Pour revenir à notre conférence, à l’époque où s’effectua ma rencontre avec ce texte, on se souvient que nous ne sommes qu’au début de notre découverte d’un virus qui nous surprend au point que l’on se demande si tout cela ne relève finalement pas d’un mauvais rêve. À cette époque donc j’avais été séduite par l’idée d’un mécanisme intime dans le fonctionnement du vivant que nous, en tant qu’humains, nous ne contrôlons absolument pas. De même que j’avais été séduite par l’idée d’une planète qui guérit d’elle-même et qui, au fond, n’a pas besoin de nous. Pire, qui peut nous écraser tout en guérissant. Et que donc, rien n’est moins sûr que le fait que notre sort soit lié à celui de la planète. Plutôt optimiste pour la planète, si nous devons mettre ces lignes en perspective avec la quantité de discours alarmistes concernant son devenir – «Nous sommes dans le trop tard», nous fut-il dit à la même période, peu de temps avant le déclenchement de la pandémie. Plutôt pessimiste pour la pauvre engeance qui n’en est plus à son premier avatar. Combien tout cela résonnait juste dans le contexte du Covid. Combien tout cela donnait du sens à notre vécu.
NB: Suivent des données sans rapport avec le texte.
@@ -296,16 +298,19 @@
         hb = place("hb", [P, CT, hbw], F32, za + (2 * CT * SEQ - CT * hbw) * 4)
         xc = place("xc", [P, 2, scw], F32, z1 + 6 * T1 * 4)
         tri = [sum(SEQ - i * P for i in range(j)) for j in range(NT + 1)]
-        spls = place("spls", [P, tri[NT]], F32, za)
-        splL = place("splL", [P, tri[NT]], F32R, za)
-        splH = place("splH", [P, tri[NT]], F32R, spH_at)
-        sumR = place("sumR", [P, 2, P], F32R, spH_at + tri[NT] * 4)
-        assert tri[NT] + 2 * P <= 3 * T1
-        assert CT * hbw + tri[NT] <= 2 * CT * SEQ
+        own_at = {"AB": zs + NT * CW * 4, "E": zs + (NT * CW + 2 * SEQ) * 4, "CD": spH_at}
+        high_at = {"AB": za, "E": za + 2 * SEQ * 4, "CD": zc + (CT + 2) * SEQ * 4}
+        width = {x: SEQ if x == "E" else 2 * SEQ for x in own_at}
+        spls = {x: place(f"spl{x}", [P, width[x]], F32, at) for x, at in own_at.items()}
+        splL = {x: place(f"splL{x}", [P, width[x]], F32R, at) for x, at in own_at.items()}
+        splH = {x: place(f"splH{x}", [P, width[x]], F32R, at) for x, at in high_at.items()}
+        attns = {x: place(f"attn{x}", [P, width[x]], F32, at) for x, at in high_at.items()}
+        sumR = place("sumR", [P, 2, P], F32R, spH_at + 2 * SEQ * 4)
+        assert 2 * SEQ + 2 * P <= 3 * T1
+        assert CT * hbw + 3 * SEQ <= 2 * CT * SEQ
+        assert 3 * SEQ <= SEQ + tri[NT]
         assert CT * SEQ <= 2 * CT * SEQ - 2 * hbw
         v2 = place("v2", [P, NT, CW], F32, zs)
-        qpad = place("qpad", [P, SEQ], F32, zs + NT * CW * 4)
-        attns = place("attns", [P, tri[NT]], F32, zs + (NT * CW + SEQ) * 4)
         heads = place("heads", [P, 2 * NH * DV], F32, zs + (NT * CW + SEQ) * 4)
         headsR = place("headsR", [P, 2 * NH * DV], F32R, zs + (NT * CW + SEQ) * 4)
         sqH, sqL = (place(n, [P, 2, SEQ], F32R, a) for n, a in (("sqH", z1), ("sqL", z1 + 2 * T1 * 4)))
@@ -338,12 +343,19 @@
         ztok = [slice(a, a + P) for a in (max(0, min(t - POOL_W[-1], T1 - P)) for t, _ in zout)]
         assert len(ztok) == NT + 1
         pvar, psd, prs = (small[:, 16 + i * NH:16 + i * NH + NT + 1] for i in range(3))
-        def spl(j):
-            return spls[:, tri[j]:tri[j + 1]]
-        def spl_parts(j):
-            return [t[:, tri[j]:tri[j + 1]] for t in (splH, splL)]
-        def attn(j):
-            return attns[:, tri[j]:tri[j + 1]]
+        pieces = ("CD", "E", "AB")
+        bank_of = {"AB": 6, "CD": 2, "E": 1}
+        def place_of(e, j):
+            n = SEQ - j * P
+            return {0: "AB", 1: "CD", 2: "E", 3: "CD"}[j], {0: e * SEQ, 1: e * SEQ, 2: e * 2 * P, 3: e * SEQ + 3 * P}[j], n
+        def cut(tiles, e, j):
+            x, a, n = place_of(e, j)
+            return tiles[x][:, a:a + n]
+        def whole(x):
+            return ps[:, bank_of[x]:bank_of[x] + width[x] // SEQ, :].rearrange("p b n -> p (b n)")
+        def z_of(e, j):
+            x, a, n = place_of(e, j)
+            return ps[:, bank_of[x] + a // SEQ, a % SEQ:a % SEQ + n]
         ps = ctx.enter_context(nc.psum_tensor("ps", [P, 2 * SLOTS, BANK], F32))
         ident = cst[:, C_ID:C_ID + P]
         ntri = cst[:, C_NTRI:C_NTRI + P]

Aujourd’hui que l’épreuve du covid et de ses multiples métamorphoses n’est qu’une épreuve de plus dans notre vécu soumis à une incompréhension croissante, une seule chose de tout cela me semble à retenir, une seule chose donc est vraie, c’est que rien n’est vrai. Que la connaissance n’est pas absolue. Combien tout cela peut être déstabilisant. Mais en même temps, combien tout cela, étrangement, est apaisant. Je pense alors à ce que Glissant appelle la «pensée du tremblement». C’est la seule pensée, dit-il, qui soit susceptible de répondre à l’incertitude du monde. Les vieilles pensées de systèmes ne pouvant plus comprendre ce qu’aussi il appelle le «chaos-monde», seules les pensées incertaines de leur puissance, celles travaillées par la peur, le doute ou l’irrésolu peuvent, selon lui, saisir les bouleversements en cours. Si tout cela nous parle tant aujourd’hui, c’est bien sûr parce que le contexte s’y prête. Mais Glissant n’a pas attendu l’éclosion d’une pandémie sans précédent dans l’histoire des cent dernières années pour partager sa vision d’un monde qui est essentiellement mouvant. Sa pensée nous invite à épouser la mouvance de ce monde. Ce serait sans doute la seule posture possible, c’est-à-dire la seule susceptible de nous mettre en adéquation avec le monde et avec nous-mêmes.